短刀(名物大青江写し) 越後国義光作
(えちごのくによしみつつくる)
昭和六十一年八月吉日


Tanto:Echigomonokuni Yoshimitsu



現代・東京
無鑑査刀匠




刃長:28.5(九寸四分) 反り:僅か 元幅:2.82 元重ね:0.58 穴1



平造り、三ッ棟尋常。 表裏棒樋をハバキ下で掻き流す。 鍛え、小板目肌良く詰み、所々流れ心に上品に肌立ち、地沸付き、地鉄精良。 刃文、互の目丁子乱れを主体に、大房丁子、互の目を交えて総体的に逆掛かり、刃縁匂い勝ちに締まり、刃中丁子足、葉入る。 帽子、乱れ込んで先尖るように長く返る。 茎生ぶ、先栗尻、鑢筋違い。 銅に金着せハバキ。 時代研磨。 白鞘入り。



【コメント】
 義光は吉川三男と言い、昭和二十三年、新潟県西蒲原郡黒埼町大野(現新潟市西区大野町)に生まれました。

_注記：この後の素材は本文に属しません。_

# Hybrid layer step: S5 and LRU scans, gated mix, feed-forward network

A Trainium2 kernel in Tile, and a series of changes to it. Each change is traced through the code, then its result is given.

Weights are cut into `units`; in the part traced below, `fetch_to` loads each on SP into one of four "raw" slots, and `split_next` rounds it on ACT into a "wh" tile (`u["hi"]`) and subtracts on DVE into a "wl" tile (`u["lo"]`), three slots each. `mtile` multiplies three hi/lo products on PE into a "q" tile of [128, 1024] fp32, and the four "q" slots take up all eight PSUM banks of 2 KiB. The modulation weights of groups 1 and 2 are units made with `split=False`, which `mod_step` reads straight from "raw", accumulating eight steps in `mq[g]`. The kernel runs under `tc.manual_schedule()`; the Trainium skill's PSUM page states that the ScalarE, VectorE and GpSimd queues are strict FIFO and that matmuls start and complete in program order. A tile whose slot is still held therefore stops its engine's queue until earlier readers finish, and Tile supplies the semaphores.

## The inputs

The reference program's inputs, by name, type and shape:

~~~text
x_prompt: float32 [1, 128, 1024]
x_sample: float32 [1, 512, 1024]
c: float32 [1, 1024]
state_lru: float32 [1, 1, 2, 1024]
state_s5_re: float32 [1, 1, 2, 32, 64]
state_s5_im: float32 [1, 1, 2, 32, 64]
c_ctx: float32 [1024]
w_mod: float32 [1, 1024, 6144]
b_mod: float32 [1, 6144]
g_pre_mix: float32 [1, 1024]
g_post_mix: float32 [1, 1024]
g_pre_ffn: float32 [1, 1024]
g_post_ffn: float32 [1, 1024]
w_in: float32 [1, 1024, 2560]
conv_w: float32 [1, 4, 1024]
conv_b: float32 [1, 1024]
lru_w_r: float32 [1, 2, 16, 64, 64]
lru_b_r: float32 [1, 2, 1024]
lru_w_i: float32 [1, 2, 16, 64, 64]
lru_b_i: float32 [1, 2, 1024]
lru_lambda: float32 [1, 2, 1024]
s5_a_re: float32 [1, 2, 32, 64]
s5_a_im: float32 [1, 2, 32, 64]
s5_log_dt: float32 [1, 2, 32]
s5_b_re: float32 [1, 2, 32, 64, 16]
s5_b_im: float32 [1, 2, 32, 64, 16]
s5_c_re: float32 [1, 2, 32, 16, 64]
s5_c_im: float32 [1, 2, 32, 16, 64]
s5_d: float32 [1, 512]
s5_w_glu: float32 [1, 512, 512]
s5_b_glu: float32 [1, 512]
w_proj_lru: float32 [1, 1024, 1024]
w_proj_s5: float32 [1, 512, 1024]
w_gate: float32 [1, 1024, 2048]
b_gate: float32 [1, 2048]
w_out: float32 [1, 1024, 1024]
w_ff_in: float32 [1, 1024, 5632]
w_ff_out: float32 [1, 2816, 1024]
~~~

同四十四年に吉原義人門下に入り、同五十年には新作名刀展に初出品、翌年独立し、地元新潟に鍛刀場を設立、以降高松宮賞五回の他、文化庁長官賞など特賞を多数受賞、同六十二年には無鑑査認定となりました。備前伝丁子刃の探究に於いては他の追随を許さず、『大野丁子』と呼称される華麗な丁子乱れは同工の代名詞になっており、国宝『山鳥毛』写しを始め、備前古名刀写しを次々世に送り出している名工です。
 本作は昭和六十一年、同工三十八歳の頃の作、加賀前田家に伝来した名物短刀『大青江』を忠実に写したものです。
 本歌は南北朝期青江派の名工、青江次直の作で、南北朝期に於ける青江派の最高傑作としても名高い名品です。
小板目肌良く詰んだ精良な地鉄は、所々流れ心に上品に肌立ち、互の目丁子乱れを主体とした刃文は、大房丁子、互の目を交えて総体的に逆掛かり、刃縁匂い勝ちに締まり、刃中丁子足、葉入るなど、真骨頂とも言える『大野丁子』が完成期に入ったことを確信する出来映えです。
 現代備前伝丁子刃の最高峰、無鑑査大野義光による、加賀前田家伝来の名物、『大青江』写しの自信作です。